Par conséquent, en l’espèce, ne relèvent pas des dispositions de cet article les frais intitulés
“ CONTENTIEUX”, “RAISON – MISE EN DEMEURE AVOCAT", qui correspondent à des actes élémentaires d’administration de la copropriété faisant partie des fonctions habituelles du syndic, le fait que le contrat de syndic prévoit une rémunération spécifique à titre d’honoraires supplémentaires de cette activité n’en changeant pas la nature. De plus certains peuvent être récupérés au titre de l’article 700 du code de procédure civile.
Seuls les frais des mises en demeure des 18 juillet 2024 et 19 décembre 2024, d’un montant de 45,60 euros conforme au contrat de syndic, sont justifiés.
M. [P] [V] [I] sera donc condamné au paiement de la somme de 71,20 euros au titre de l’article 10-1 de la Loi du 10 juillet 1965.
Sur les dépens, les frais irrépétibles et l’exécution provisoire :
M. [P] [V] [I], qui succombe, sera condamné aux dépens de l’instance.
Il sera par ailleurs condamné à payer une somme de 1 200 euros au Syndicat des copropriétaires de la Résidence [Adresse 4], par application des dispositions de l’article 700 du code de procédure civile.
Il sera rappelé que la présente décision est exécutoire à titre provisoire en application des dispositions de l’article 481-1-6° du code de procédure civile.
PAR CES MOTIFS
Le tribunal, statuant publiquement selon la procédure accélérée au fond, par jugement réputé contradictoire, mis à disposition au greffe, et en premier ressort.

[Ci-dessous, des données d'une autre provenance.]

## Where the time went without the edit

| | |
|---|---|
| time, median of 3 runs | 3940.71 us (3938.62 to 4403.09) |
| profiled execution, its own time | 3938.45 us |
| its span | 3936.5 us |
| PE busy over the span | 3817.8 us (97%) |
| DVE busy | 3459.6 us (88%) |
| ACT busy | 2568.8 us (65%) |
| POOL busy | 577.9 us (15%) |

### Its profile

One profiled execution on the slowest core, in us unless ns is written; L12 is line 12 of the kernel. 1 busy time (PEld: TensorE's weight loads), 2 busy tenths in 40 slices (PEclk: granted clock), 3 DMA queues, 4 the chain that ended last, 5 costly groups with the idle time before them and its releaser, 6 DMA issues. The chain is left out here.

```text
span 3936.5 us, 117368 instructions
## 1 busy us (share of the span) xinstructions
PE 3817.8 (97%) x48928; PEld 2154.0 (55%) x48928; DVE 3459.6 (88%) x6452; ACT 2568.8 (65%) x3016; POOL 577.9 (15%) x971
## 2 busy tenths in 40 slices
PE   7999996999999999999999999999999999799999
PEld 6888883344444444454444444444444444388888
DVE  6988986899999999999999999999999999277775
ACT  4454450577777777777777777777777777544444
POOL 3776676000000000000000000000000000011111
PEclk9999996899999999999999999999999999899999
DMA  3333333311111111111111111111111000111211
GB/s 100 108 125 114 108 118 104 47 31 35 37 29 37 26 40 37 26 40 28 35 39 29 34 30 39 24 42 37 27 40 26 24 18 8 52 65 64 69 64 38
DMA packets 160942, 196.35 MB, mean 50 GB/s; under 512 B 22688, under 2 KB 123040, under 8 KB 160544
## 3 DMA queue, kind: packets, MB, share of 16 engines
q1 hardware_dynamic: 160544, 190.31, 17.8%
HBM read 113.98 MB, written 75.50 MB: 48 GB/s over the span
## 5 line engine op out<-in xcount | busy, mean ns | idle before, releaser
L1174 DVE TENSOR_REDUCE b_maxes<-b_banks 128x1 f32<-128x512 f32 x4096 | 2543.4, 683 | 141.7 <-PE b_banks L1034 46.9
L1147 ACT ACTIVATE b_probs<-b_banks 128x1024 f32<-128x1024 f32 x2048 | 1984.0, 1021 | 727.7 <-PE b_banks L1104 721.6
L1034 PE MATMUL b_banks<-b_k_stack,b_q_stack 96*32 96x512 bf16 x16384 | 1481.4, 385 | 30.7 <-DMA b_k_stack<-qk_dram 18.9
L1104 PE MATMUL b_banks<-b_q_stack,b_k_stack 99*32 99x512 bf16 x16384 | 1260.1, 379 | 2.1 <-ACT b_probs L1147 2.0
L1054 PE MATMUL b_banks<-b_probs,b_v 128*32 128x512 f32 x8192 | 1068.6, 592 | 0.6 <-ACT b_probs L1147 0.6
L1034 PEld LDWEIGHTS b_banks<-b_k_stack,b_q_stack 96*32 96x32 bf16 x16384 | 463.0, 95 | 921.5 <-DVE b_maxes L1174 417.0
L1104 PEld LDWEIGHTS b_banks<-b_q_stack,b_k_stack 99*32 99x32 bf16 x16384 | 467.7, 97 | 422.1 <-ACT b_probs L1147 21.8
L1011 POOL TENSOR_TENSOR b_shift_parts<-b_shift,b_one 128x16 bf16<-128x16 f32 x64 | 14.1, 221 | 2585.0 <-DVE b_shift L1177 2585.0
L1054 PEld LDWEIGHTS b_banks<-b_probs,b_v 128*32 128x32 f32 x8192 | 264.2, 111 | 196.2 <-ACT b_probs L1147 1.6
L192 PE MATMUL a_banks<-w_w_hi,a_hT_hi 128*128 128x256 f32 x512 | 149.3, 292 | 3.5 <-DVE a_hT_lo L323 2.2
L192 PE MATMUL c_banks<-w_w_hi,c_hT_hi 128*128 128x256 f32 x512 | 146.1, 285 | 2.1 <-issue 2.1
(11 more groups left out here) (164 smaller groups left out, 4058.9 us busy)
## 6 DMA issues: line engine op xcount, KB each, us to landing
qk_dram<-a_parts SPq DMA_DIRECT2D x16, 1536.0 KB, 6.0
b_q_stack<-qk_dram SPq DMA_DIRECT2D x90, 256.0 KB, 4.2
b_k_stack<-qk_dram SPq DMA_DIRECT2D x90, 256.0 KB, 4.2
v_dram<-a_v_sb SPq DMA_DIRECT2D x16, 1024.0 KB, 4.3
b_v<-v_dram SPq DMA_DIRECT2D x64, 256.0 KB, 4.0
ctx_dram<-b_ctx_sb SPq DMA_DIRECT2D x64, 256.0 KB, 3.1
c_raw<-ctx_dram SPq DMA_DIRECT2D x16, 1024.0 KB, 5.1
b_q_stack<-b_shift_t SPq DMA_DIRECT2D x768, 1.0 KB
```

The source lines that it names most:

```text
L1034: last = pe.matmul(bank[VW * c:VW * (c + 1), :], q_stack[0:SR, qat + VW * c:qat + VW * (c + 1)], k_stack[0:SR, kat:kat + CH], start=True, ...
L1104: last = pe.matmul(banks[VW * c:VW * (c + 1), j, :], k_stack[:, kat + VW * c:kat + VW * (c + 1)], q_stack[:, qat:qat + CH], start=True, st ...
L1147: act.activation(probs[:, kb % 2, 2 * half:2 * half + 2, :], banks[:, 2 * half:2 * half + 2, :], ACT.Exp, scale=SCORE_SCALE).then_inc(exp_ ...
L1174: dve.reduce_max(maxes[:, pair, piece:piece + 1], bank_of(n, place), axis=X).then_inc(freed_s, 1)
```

CONDAMNE M. [P] [V] [I] à payer au Syndicat des copropriétaires de la Résidence [Adresse 4] la somme de 833,09 euros au titre des charges de copropriété impayées, sur la période du 1er juillet 2024 au 1er juillet 2025, appel 3ème trimestre 2025 inclus, avec intérêts au taux légal sur la somme de 316,48 euros à compter du 23 mai 2025, date de la mise en demeure, et pour le surplus à compter 31 juillet 2025, date de l’assignation introductive d’instance, et ce jusqu’à parfait paiement;
CONDAMNE M. [P] [V] [I] à payer au Syndicat des copropriétaires de la Résidence [Adresse 4] la somme de 301,55 euros au titre des charges de copropriété devenues exigibles sur la période du 4ème trimestre 2025, et ce jusqu’à parfait paiement;
ORDONNE la capitalisation des intérêts échus dus au moins pour une année entière dans les conditions prévues par l’article 1343-2 du code civil ;
DEBOUTE le Syndicat des copropriétaires de la Résidence [Adresse 4] de sa demande présentée au titre des dommages et intérêts;
CONDAMNE M. [P] [V] [I] à payer au Syndicat des copropriétaires de la Résidence [Adresse 4] la somme de 71,20 euros au titre de l’article 10-1 de la loi du 10 juillet 1965;
CONDAMNE M. [P] [V] [I] à payer au Syndicat des copropriétaires de la Résidence [Adresse 4] la somme de 1 200,00 euros, en application de l’article 700 du code de procédure civile ;
CONDAMNE M. [P] [V] [I] aux entiers dépens ;
RAPPELLE que l’exécution provisoire est de droit.
Ainsi fait et rendu le TREIZE NOVEMBRE DEUX MILLE VINGT CINQ, par Anne-Simone CHRISTAU, Juge, assistée de Sarah TREBOSC, Greffière, lesquelles ont signé la minute du présent Jugement.